Evaluation of a Simple Blood Culture Amplification and Antigen Detection Method for Diagnosis of Salmonella enterica Serovar Typhi Bacteremia
Castonguay-Vanier J., Davong V., Bouthasavong L., Sengdetka D., Simmalavong M., Seupsavith A., Dance DAB., Baker S., Le Thi Phuong T., Vongsouvath M., Newton PN.

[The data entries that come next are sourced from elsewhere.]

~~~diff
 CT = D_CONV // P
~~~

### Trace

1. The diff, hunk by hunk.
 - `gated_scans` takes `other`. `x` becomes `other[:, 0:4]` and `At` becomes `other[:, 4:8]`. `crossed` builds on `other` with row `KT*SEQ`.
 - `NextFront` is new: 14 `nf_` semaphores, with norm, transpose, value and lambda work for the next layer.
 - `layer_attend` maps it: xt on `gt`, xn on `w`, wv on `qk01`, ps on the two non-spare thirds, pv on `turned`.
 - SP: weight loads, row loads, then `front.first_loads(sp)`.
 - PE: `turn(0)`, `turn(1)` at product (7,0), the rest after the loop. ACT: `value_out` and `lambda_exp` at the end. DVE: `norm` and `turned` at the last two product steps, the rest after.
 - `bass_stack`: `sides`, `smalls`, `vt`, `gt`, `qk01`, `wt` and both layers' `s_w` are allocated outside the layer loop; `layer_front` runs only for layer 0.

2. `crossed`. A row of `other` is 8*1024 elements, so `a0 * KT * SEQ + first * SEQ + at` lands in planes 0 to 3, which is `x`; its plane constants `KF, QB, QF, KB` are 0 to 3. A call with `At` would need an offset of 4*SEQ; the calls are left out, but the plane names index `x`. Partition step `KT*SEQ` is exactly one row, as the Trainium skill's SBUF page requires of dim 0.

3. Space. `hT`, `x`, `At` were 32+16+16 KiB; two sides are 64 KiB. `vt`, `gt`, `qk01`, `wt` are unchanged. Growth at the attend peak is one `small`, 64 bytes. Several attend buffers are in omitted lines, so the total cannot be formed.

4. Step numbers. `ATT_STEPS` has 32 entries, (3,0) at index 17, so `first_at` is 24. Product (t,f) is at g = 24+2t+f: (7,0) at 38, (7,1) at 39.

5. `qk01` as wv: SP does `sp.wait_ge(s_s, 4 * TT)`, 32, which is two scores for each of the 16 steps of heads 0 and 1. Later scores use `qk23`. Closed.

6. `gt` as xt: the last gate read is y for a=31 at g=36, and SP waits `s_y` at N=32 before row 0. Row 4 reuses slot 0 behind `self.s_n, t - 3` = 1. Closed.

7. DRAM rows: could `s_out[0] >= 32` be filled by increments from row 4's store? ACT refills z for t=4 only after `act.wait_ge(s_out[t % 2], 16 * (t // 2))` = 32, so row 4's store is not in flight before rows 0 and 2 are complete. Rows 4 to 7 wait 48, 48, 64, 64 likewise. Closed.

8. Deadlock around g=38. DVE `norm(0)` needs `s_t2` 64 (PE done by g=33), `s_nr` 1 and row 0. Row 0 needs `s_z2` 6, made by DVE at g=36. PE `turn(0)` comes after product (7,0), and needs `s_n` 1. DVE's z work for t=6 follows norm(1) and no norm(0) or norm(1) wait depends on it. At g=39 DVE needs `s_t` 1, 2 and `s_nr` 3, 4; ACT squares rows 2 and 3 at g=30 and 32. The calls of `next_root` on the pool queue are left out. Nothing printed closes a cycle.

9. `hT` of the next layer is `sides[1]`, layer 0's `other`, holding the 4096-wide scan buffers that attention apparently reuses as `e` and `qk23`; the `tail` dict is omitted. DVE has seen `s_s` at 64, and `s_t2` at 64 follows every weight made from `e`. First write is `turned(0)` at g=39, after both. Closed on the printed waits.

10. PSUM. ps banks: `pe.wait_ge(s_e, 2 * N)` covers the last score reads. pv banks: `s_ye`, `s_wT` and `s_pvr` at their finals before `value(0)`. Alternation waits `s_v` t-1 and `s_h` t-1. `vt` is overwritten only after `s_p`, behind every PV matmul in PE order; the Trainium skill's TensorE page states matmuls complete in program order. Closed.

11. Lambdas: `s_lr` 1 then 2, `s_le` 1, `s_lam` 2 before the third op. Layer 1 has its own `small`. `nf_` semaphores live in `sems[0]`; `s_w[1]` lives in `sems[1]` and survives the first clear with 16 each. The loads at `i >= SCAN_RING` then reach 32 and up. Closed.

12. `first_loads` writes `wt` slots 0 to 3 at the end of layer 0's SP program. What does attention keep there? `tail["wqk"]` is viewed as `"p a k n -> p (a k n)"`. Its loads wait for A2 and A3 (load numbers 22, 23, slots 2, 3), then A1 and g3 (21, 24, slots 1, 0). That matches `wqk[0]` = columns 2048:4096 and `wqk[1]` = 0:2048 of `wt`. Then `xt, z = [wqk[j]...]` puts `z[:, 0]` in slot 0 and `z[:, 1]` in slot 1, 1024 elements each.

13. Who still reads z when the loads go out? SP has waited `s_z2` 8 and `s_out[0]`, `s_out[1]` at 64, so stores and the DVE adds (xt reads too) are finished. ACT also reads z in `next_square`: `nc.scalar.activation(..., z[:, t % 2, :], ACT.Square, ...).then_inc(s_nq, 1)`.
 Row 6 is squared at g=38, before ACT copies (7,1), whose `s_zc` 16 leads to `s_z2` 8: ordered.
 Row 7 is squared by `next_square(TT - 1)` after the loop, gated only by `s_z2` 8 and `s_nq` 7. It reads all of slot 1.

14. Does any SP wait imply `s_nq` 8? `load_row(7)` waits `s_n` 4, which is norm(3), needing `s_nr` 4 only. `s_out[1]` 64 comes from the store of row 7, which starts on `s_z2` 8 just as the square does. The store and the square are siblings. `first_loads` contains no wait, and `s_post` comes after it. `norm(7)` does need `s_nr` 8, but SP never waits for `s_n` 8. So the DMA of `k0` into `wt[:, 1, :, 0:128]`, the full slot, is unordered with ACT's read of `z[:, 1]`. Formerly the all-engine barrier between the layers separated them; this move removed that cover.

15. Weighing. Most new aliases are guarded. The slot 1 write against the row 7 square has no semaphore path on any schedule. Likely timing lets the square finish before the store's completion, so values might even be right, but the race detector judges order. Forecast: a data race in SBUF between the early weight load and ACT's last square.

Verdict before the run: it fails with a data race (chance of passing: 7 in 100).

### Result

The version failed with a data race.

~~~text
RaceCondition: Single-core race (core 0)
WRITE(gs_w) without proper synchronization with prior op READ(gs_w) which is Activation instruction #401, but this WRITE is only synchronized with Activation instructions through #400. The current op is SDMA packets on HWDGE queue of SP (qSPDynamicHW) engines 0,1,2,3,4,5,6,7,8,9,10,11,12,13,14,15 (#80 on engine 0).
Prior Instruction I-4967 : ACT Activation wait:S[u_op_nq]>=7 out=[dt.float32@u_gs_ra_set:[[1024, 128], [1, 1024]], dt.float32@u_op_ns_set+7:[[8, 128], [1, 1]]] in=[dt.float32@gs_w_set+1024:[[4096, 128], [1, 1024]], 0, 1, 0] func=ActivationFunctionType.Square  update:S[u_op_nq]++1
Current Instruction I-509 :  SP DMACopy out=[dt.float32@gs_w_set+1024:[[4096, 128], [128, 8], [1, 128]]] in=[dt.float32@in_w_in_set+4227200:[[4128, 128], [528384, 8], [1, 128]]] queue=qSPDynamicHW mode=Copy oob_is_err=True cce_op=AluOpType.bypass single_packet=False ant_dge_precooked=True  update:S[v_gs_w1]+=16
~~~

ABSTRACT In most areas where typhoid is endemic, laboratory diagnosis is not possible due to the lack of appropriate facilities. We investigated whether the combination of blood culture amplification of Salmonella enterica serovar Typhi with an S. Typhi antigen rapid diagnostic test (RDT) could be an accurate and inexpensive tool for the accelerated diagnosis of patients with acute typhoid in Laos. For a panel of 23 Gram-negative reference pathogens, the Standard Diagnostics (catalog no. 15FK20; Kyonggi-do, South Korea) RDT gave positive results for S. Typhi NCTC 8385, S. Typhi NCTC 786 (Vi negative), Salmonella enterica serovar Enteritidis (ATCC 13076), and Salmonella enterica serovar Ndolo NCTC 8700 (all group D). In a prospective study of 6,456 blood culture bottles from 3,028 patients over 15 months, 392 blood culture bottles (6.1%) from 221 (7.3%) patients had Gram-negative rods (GNRs) seen in the blood culture fluid. The sensitivity, negative predictive value, specificity, and positive predictive value were 96.7%, 99.5%, 97.9%, and 87.9%, respectively, for patients with proven S. Typhi bacteremia and 91.2%, 98.4%, 98.9%, and 93.9% for patients with group D Salmonella . The median (range) number of days between diagnosis by RDT and reference assays was 1 (−1 to +2) day for those with confirmed S. Typhi . The use of antigen-based pathogen detection in blood culture fluid may be a useful, relatively rapid, inexpensive, and accurate technique for the identification of important causes of bacteremia in the tropics.